"Java Virtual Machine Learning" How does the JVM virtual machine execute the method

1. Overloading and overriding methods

overload

Overloading: In the same class, the method name is the same, the formal parameter list is not used, and it has nothing to do with the return value

For the execution of overloaded methods, the JVM follows the following three rules:

1. Select overloaded methods without considering auto-boxing, auto-unboxing of basic types, and variable-length parameters;

2. If no suitable method is found in the first phase, then select an overloaded method that allows automatic boxing and unboxing but does not allow variable-length parameters;

3. If no suitable method is found in phase 2, an overloaded method is chosen that allows autoboxing and variadic arguments.

package jike.test;

public class JVMInvokeMethodDemo {


    class Test{

        //方法1 基本类型自动装拆箱  以及 可变参
        public void method(Integer arg1,String... arg2){

            System.out.println("方法一执行");

        }

        //方法2 基本类型自动装拆箱
        public void method(Integer arg1,String arg2){

            System.out.println("方法二执行");

        }

        //方法3 基本类型自动装拆箱
        public void method(int arg1,String arg2){

            System.out.println("方法三执行");

        }

    }

    public static void main(String[] args) {

        JVMInvokeMethodDemo jvmInvokeMethodDemo = new JVMInvokeMethodDemo();

        Test test = jvmInvokeMethodDemo.new Test();

        test.method(1,"执行");

    }


}

As shown in the above code, method three will be executed first; when method three is blocked, method two for automatic boxing and unboxing will be found according to rule two; only when method two is also blocked, JVM will perform automatic boxing and unboxing And method one of variable parameters.

rewrite

Rewriting: The subclass overrides the method of the parent class, following the same principle of two big ones and one small two. That is, the return value type and permission modifier are greater than or equal to the parent class, the exception thrown is less than or equal to the parent class, and the formal parameter list and method name are the same as the parent class

For rewriting methods, the JVM will choose the actual target method according to the dynamic type of the caller

2. How the JVM identifies methods

JVM distinguishes methods mainly through class name, method name, and method descriptor (composed of formal parameter list + return value)

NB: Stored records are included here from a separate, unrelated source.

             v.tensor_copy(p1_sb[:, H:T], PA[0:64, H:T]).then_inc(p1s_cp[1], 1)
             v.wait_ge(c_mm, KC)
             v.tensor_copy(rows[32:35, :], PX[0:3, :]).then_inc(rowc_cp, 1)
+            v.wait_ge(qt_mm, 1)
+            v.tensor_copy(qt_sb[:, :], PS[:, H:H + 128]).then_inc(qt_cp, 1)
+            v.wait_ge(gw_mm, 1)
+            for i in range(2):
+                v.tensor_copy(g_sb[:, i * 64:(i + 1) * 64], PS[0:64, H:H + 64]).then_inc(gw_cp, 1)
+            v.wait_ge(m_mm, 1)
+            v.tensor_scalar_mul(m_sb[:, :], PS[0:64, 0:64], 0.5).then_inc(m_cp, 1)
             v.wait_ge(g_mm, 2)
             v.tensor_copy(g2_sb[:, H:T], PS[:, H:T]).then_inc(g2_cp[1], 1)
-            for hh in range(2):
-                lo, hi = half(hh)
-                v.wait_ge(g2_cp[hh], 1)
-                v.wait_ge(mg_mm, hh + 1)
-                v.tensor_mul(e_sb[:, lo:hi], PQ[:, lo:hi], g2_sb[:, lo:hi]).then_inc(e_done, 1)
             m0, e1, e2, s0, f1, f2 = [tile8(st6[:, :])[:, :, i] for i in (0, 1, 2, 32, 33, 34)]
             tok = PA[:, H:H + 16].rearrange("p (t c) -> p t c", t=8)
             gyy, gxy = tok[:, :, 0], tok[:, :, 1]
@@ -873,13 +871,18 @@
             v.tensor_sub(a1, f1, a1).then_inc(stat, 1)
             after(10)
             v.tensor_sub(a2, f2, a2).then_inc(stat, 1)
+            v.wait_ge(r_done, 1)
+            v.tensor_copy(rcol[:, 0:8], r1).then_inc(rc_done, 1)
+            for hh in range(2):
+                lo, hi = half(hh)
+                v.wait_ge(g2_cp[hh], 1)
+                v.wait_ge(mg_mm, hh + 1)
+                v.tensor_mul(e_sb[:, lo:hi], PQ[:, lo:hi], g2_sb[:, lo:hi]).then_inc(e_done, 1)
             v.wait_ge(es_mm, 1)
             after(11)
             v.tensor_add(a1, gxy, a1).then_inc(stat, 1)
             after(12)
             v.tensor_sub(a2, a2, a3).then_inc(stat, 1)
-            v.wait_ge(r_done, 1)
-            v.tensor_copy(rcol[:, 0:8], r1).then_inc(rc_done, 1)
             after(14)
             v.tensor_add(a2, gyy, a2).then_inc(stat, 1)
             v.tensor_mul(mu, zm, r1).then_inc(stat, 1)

But for JAVA, the return value cannot be used to distinguish the method, as shown below, IDEA will give an error message, but for the JVM,

There is no problem. Because for the JVM, the bytecode of the calling method contains the return value information, and the JVM can accurately locate the target method;

Why can't JAVA distinguish based on the return value? Because the return value of a method can choose whether to receive it. As shown below, the JVM cannot locate the specific method without clearly indicating the type of the return value.

3. Static binding and dynamic binding

Overloading is compile-time polymorphism based on JAVA polymorphism, while rewriting is run-time polymorphism. therefore:

Overloading is regarded as static binding, and the target method has been determined at compile time; while rewriting is dynamic binding. But there is a special situation: the subclass overrides the overloaded method of the parent class, then the JVM cannot be statically bound, and still needs to identify the target method at runtime according to the dynamic type of the caller.

4. Bytecode commands for calling methods

1. invokestatic: Used to call static methods.
2. invokespecial: Used to call private instance methods, constructors, and use the super keyword to call instance methods or constructors of parent classes, and default methods of implemented interfaces.
3. invokevirtual: Used to call non-private instance methods.
4. invokeinterface: used to call the interface method.
5. invokedynamic: Used to invoke dynamic methods.

5. How to find specific references for symbolic references

For non-interface symbolic references, assuming that the class pointed to by the symbolic reference is C, the Java virtual machine searches for it according to the following steps.

1. Find a method in C that matches its name and descriptor.
2. If not found, continue searching in the parent class of C until the Object class.
3. If not found, search in the interfaces directly or indirectly implemented by C, and the target method obtained in this step must be non-private and non-static. And, if the target method is in an indirectly implemented interface, it must be satisfied that there is no other eligible target method between C and the interface. If there are multiple target methods that meet the criteria, one of them is returned arbitrarily.

As for the interface symbol reference, assuming that the interface pointed to by the symbol reference is I, the Java virtual machine searches according to the following steps.

1. Find a method in I that matches the name and descriptor. If not found, the public instance methods in the Object class are searched.
2. If not found, the I superinterface is searched. The requirements of the search results in this step are consistent with the requirements of step 3 for non-interface symbol references.